In 1983, Southern Wine relocated Mr. Simpkins from Florida to California to help grow the California division of the business. He has lived in California since then. From 2005 to 2010 Mr. Simpkins received approximately $39 million in salary and bonus compensation averaging approximately $7.8 million per year. In 2008, Mr. Simpkins had less than two years remaining on his existing employment contract. Concerned for his future, he asked Southern Wine's owners to extend his contract for five more years with the same economic terms. The owners agreed to the extension but would not give the same economic terms. Instead of continuing to pay him a guaranteed annual bonus, the agreement was changed to allow for a bonus that would be paid only at the discretion of the owners.

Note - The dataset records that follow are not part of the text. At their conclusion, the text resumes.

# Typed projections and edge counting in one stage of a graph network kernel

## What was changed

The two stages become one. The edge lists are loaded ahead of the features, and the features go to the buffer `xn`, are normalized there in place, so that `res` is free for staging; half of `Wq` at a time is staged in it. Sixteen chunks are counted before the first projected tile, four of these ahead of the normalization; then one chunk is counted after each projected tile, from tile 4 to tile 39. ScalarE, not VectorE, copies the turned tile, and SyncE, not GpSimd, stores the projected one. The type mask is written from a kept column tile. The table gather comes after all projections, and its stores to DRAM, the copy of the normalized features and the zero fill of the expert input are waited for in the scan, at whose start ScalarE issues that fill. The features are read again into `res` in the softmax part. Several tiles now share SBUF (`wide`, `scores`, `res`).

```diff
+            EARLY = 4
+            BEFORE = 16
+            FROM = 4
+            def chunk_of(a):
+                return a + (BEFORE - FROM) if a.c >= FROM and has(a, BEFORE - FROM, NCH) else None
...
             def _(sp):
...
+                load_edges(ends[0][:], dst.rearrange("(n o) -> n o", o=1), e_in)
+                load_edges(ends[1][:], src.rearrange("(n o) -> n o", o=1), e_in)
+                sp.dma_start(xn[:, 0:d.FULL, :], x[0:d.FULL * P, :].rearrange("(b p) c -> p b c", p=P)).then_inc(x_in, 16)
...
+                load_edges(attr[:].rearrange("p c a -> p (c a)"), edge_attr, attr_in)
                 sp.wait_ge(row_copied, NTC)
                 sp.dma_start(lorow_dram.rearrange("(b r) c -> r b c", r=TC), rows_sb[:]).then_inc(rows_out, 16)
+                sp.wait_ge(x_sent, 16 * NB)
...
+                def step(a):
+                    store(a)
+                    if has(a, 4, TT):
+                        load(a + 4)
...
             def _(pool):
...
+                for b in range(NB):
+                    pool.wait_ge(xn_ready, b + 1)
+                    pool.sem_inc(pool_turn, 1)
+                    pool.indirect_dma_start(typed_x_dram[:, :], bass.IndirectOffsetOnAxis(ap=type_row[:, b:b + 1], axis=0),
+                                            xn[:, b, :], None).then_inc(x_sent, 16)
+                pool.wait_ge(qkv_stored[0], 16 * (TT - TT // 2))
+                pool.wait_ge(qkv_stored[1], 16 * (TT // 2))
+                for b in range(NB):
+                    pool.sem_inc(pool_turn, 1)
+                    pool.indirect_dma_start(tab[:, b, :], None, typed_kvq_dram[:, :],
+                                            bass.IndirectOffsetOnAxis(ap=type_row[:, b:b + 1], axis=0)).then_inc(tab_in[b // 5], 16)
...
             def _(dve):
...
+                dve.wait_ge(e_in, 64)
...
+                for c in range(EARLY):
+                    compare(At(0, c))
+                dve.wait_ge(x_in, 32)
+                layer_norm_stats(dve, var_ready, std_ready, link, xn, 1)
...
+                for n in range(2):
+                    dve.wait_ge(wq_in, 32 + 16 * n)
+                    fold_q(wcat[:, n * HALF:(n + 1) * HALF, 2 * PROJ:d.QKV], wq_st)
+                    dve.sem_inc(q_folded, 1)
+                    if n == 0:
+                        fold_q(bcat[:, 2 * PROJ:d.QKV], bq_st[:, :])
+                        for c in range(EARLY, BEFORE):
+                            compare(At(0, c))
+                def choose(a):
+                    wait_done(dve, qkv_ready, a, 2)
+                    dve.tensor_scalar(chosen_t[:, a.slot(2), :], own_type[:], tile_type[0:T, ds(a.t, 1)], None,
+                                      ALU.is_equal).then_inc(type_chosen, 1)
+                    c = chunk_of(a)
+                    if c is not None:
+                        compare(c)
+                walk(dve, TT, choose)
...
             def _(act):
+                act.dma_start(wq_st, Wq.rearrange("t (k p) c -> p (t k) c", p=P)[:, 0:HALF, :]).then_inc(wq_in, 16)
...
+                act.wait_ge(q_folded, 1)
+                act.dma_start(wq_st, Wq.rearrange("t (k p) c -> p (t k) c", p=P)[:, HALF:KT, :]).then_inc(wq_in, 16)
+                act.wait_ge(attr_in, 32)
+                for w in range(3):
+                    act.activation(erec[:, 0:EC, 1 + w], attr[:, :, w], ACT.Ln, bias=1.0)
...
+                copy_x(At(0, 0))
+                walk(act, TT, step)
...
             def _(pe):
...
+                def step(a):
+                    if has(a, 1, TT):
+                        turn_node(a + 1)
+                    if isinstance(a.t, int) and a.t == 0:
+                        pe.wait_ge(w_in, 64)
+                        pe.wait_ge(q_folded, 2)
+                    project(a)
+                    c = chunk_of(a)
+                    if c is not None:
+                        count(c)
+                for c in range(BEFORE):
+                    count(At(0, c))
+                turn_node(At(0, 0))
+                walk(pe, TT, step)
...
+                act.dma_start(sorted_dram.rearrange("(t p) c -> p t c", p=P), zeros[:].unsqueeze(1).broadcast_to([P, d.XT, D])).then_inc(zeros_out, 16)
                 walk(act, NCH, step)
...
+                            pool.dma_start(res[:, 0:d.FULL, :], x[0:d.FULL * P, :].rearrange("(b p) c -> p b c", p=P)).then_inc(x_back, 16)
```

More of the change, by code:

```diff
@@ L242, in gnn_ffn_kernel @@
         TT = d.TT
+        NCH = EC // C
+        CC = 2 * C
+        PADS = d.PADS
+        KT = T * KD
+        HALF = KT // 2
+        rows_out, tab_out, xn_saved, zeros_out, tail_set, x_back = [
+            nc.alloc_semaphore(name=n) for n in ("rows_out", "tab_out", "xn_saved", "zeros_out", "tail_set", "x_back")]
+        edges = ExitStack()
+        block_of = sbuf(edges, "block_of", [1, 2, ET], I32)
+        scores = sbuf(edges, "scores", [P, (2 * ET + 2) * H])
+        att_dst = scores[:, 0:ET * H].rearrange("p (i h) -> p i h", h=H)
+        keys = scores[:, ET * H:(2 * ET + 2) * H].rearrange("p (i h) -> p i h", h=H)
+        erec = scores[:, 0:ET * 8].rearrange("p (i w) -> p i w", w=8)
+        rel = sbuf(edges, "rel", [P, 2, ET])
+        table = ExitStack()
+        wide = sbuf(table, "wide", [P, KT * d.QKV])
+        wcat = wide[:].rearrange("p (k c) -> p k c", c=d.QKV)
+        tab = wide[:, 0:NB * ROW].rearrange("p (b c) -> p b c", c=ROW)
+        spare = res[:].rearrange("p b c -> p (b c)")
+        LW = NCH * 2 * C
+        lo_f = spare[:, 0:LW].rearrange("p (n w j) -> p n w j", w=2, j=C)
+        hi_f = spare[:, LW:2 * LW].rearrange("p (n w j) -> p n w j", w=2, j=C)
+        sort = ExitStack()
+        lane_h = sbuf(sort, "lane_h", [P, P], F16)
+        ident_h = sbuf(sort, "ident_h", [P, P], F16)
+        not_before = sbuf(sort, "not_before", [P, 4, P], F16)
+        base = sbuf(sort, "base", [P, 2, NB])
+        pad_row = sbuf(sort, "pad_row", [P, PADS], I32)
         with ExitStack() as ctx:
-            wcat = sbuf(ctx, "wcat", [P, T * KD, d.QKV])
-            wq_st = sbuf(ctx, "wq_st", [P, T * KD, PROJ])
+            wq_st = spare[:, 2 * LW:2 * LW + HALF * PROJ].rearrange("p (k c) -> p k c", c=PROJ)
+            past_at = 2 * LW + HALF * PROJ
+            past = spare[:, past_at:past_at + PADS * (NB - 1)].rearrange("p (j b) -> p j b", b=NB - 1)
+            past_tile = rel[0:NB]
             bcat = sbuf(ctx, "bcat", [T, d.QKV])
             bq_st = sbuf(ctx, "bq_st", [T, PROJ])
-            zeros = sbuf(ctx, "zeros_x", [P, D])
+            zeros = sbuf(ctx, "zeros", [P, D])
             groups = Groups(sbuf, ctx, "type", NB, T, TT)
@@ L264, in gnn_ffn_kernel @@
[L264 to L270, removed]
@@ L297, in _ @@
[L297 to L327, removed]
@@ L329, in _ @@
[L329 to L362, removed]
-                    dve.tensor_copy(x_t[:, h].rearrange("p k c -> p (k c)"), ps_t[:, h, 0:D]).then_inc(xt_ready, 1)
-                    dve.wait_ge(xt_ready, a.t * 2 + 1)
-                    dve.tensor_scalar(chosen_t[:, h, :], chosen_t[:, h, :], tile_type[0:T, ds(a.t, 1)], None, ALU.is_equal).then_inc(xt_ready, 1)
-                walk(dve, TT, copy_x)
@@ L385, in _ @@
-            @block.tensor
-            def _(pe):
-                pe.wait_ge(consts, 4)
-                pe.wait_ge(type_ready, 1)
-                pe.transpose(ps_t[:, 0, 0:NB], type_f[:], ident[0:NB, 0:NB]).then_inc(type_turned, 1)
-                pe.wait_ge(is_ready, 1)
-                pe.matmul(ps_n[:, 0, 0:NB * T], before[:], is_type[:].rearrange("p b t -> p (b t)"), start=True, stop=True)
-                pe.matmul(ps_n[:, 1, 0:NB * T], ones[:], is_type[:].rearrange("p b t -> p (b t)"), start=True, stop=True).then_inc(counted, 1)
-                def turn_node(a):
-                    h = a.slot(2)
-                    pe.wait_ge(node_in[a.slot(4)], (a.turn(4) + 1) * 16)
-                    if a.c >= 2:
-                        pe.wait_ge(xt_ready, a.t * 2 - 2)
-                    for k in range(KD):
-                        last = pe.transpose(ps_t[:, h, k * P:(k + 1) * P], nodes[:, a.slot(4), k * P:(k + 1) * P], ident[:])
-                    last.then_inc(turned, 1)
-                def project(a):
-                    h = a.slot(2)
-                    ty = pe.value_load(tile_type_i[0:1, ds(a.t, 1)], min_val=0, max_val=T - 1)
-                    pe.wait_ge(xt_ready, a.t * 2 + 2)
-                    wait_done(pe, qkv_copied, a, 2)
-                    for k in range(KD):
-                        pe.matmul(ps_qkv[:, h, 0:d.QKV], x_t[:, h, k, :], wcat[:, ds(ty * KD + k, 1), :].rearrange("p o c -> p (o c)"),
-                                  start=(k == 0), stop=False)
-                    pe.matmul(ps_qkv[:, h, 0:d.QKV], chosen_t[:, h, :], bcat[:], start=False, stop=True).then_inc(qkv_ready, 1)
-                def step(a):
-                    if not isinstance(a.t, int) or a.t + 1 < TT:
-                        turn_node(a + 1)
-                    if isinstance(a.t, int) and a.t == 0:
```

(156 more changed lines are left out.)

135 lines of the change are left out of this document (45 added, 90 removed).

The new agreement also contained an expanded restrictive covenant providing that, for five years after the termination of the agreement, Mr. Simpkins would not participate in any "Restricted Business Activity, " as defined in the agreement, in any part of the United States or its territories or possessions. "Restricted Business Activities" ranged from wholesale sale of alcoholic and nonalcoholic beverages to soliciting away Southern Wine employees. The contract was presented as a take-it-or-leave-it option. Before signing the agreement, Mr. Simpkins consulted with an attorney who he believed to be "independent counsel, " but who was, in fact, Southern Wine's own labor and employment attorney. Nonetheless, on March 1, 2008, acting upon counsel's advice, he signed the new employment agreement.

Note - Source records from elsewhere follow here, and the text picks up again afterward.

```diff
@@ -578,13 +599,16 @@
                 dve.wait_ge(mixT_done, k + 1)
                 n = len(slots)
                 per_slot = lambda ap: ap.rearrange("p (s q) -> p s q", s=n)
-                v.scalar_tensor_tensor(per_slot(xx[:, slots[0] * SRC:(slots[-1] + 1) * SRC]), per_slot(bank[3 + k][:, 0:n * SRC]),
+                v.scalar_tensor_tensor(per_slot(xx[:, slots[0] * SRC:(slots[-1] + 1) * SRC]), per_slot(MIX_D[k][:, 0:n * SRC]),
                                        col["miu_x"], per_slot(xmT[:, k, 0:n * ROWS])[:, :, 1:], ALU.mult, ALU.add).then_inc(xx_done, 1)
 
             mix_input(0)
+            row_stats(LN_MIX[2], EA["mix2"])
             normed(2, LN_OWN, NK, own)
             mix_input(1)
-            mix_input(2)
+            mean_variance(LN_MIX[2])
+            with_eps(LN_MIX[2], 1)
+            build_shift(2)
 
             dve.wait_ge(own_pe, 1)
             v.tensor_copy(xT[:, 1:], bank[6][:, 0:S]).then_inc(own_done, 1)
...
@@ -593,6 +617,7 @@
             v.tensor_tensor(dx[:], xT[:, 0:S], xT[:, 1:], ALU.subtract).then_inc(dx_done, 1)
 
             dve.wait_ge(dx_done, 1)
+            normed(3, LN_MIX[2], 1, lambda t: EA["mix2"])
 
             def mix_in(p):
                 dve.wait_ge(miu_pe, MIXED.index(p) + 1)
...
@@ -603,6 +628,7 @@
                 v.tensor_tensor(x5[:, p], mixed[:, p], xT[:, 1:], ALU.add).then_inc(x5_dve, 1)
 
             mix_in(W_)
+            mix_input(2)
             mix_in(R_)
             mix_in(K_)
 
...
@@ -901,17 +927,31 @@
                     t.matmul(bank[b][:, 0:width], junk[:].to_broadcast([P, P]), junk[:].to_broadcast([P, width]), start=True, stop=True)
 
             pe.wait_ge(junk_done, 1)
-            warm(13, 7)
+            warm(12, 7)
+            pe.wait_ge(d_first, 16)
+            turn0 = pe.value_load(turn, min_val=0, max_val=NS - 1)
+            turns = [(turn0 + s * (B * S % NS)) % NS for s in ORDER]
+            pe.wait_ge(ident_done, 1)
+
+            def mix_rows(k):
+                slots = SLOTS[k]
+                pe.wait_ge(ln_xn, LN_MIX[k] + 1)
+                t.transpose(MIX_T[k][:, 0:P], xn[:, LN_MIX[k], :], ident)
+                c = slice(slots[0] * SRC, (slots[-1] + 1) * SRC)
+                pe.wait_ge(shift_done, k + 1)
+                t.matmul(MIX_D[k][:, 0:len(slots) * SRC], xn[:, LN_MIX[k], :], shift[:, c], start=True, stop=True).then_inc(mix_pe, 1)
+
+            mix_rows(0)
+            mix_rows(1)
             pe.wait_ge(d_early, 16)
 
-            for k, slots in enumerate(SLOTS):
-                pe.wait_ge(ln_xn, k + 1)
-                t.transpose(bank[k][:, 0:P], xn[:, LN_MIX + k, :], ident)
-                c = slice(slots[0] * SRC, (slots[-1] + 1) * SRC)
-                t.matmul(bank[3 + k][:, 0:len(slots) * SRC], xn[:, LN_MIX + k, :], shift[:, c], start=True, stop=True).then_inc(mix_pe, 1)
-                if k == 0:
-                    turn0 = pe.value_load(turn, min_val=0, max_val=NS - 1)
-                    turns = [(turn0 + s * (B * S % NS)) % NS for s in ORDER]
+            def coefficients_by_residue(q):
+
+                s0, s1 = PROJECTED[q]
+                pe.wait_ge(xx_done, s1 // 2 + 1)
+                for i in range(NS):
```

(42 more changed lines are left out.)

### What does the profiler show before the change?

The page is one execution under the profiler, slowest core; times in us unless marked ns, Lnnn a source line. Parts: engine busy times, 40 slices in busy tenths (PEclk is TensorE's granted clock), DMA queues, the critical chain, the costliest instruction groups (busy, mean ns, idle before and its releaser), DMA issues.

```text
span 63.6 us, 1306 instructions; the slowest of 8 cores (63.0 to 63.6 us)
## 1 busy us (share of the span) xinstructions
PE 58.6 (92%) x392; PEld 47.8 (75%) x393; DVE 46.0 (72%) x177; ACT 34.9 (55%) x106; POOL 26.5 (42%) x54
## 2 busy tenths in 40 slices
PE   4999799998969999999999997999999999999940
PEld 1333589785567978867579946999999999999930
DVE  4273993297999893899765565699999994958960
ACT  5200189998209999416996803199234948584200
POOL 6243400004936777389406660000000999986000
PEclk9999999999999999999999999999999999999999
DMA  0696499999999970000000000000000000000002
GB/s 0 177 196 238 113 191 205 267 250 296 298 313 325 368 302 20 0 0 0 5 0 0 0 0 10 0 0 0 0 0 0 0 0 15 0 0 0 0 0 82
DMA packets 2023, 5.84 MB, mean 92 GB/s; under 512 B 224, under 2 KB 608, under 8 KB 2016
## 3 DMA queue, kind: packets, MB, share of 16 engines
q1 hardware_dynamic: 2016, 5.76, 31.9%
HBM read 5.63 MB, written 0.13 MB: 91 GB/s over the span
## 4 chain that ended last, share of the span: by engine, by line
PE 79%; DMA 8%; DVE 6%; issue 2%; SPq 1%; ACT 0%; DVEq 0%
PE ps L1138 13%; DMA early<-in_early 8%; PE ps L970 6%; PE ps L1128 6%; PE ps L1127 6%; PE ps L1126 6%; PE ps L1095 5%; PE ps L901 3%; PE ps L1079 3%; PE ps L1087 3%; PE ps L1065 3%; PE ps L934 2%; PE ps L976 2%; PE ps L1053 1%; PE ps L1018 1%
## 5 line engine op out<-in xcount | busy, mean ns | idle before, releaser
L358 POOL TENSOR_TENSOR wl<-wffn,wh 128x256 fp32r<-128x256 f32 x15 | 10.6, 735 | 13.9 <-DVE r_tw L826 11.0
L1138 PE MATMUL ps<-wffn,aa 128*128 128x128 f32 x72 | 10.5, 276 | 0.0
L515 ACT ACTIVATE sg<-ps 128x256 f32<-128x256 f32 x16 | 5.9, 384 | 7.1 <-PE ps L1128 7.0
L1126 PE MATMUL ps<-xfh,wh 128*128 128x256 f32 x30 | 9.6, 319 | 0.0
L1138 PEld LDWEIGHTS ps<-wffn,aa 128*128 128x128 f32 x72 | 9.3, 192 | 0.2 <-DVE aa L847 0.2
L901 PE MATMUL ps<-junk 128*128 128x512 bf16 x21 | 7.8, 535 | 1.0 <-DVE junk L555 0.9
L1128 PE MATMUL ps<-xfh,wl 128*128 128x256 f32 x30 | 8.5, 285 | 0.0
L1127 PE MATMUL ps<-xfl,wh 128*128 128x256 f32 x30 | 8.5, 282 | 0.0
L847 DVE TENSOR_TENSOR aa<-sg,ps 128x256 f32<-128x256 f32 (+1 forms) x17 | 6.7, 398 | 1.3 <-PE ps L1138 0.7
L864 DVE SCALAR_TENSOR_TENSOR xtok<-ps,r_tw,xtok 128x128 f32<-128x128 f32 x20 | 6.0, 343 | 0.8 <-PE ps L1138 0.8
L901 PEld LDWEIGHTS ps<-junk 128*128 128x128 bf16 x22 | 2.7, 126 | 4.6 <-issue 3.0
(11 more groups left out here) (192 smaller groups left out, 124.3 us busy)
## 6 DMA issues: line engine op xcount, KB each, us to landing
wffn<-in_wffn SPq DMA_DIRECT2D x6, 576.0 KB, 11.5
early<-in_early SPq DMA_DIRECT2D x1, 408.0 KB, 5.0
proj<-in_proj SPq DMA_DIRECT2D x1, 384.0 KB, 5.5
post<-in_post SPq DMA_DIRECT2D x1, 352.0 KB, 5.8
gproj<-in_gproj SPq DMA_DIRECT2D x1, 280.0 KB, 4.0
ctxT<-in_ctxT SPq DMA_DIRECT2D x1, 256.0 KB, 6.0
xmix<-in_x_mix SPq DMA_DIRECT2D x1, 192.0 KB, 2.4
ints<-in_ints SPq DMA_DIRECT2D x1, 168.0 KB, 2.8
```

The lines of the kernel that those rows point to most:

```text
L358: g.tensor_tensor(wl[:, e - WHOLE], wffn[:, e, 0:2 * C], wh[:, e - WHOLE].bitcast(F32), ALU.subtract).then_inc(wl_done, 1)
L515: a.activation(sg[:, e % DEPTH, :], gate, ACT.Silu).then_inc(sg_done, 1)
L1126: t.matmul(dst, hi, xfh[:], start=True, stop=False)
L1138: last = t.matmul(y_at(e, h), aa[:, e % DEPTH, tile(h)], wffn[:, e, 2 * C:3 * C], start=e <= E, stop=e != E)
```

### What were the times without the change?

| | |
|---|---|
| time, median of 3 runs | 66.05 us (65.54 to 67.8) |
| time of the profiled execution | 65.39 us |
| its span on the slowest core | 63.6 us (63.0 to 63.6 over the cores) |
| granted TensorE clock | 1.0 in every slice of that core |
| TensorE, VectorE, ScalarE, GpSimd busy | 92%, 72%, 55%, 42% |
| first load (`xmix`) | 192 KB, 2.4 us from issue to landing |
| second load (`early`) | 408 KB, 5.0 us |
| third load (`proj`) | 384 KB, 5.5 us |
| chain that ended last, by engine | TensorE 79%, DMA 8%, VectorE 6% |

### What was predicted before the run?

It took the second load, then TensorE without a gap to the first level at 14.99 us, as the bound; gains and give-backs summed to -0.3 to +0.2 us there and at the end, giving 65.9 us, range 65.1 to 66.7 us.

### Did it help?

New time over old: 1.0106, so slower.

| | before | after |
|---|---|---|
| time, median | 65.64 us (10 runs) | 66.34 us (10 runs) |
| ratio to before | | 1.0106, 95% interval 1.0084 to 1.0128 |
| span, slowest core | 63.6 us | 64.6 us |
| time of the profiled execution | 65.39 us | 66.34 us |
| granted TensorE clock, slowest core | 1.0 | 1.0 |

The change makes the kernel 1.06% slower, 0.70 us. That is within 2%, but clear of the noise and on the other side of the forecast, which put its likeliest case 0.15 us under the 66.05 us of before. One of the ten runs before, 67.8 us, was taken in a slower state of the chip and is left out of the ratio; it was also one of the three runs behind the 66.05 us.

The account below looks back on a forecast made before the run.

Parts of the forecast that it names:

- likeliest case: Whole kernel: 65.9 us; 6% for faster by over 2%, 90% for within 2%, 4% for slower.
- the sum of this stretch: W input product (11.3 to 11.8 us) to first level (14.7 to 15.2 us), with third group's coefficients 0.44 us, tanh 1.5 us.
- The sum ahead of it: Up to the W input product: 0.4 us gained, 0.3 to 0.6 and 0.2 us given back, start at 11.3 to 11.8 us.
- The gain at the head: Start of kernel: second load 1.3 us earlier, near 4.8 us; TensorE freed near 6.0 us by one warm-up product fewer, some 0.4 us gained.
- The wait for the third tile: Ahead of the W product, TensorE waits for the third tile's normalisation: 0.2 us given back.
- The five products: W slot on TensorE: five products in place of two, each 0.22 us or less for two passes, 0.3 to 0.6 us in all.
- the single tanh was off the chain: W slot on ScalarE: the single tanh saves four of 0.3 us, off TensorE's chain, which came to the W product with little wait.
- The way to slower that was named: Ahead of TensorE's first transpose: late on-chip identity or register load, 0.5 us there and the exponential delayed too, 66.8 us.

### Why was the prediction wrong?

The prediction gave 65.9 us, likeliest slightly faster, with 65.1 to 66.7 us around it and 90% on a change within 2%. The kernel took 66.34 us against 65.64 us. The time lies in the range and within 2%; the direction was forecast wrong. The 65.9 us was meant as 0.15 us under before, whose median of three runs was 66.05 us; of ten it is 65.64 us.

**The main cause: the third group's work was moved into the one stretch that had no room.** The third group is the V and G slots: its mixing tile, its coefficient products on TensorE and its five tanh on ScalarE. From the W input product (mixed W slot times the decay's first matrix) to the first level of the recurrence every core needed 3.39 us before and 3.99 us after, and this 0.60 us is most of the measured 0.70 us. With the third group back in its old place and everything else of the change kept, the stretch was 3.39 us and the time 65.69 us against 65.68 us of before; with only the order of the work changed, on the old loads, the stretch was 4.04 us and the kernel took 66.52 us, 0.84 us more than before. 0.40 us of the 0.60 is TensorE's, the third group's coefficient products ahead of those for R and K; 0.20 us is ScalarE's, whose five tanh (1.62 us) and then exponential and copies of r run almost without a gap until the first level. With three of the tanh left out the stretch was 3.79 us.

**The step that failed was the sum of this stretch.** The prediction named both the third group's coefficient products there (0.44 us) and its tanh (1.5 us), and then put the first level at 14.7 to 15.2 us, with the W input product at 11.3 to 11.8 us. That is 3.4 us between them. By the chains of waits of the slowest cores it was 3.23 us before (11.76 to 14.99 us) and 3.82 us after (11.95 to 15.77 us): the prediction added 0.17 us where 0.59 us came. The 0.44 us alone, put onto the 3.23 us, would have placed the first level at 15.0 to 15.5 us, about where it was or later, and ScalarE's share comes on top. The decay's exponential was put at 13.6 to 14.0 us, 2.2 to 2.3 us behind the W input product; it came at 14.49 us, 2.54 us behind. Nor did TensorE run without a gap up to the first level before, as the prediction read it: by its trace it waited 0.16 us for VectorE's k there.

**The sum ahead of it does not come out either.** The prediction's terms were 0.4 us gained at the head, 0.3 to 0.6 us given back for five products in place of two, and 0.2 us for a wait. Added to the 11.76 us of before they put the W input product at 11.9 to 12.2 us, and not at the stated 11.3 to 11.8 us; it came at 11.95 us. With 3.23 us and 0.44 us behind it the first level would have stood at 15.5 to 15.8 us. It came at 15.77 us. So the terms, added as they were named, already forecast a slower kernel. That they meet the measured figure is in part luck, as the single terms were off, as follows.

On April 5, 2010, without prior notice to the Plaintiff, Mr. Simpkins terminated his employment at Southern Wine and, on the next day, joined Young's Market Company in an executive level position. Young's Market is one of Southern Wine's top competitors in California. Southern Wine alleges that Mr. Simpkins breached the restrictive covenant when he joined Young's Market and, by either indirect or direct means, solicited away Southern Wine employees. Southern Wine further alleges that he will continue to breach the agreement to its irreparable detriment if he is not ordered to stop. Southern Wine now asks this Court to issue a preliminary injunction to preclude Mr. Simpkins' activities in this regard at least until the time of trial in April 2011. In opposition, Mr. Simpkins asserts that his employment with Young's Market is not in breach of his agreement, that he has not solicited employees or vendors away from Southern Wine, and that the restrictive covenant itself is presumptively unreasonable. He further maintains that enforcement of the restrictive covenant, either by way of preliminary injunction or final order, will effectively end his ability to work in the only career has known for the past 40 years and force him into an early, and unwanted, retirement.

II. Legal Standard

"A preliminary injunction is an extraordinary and drastic remedy not to be granted unless the movant clearly establishes the 'burden of persuasion.'" In re Jotan, 229 B.R. 218 (Bankr. M.D. Fla. Nov. 25, 1998) citing McDonald's v. Robertson, 147 F.3d 1301, 1306 (11th Cir. 1998). The grant or denial of such an extraordinary remedy is a decision within the sole discretion of the district court. Carillon Importers, Ltd. v. Frank Pesce Int'l Group, Ltd., 112 F.3d 1125, 1126 (11th Cir. 1997). To meet the burden of persuasion for granting a preliminary injunction the movant must establish: (1) a substantial likelihood of success on the merits; (2) that irreparable injury will be suffered unless the injunction issues; (3) the threatened injury to the movant is greater than any damage the proposed injunction may cause the opposing party; and (4) the injunction, if issued, would not disserve the public interest. Id.

III. Analysis
A. Choice of Law

The employment agreement at issue contains an "applicable law" clause, selecting Florida law to govern the terms of the agreement. Mr. Simpkins has contested the enforceability of that clause on the grounds that the contract was made in California, wholly performed in California, and that California has a strong public policy against the enforcement of restrictive non-compete covenants. On November 10, 2010, pursuant to Plaintiffs motion to stay, the Superior Court of California for Alameda ruled that the agreement's forum selection clause is reasonable and should be enforced. The effect of this ruling is that the State of California has determined that it does not have an interest in enforcing its public policy against the enforcement of restrictive non-compete covenants as it pertains to this non-compete agreement. Accordingly, the agreement's choice of law provision will be honored.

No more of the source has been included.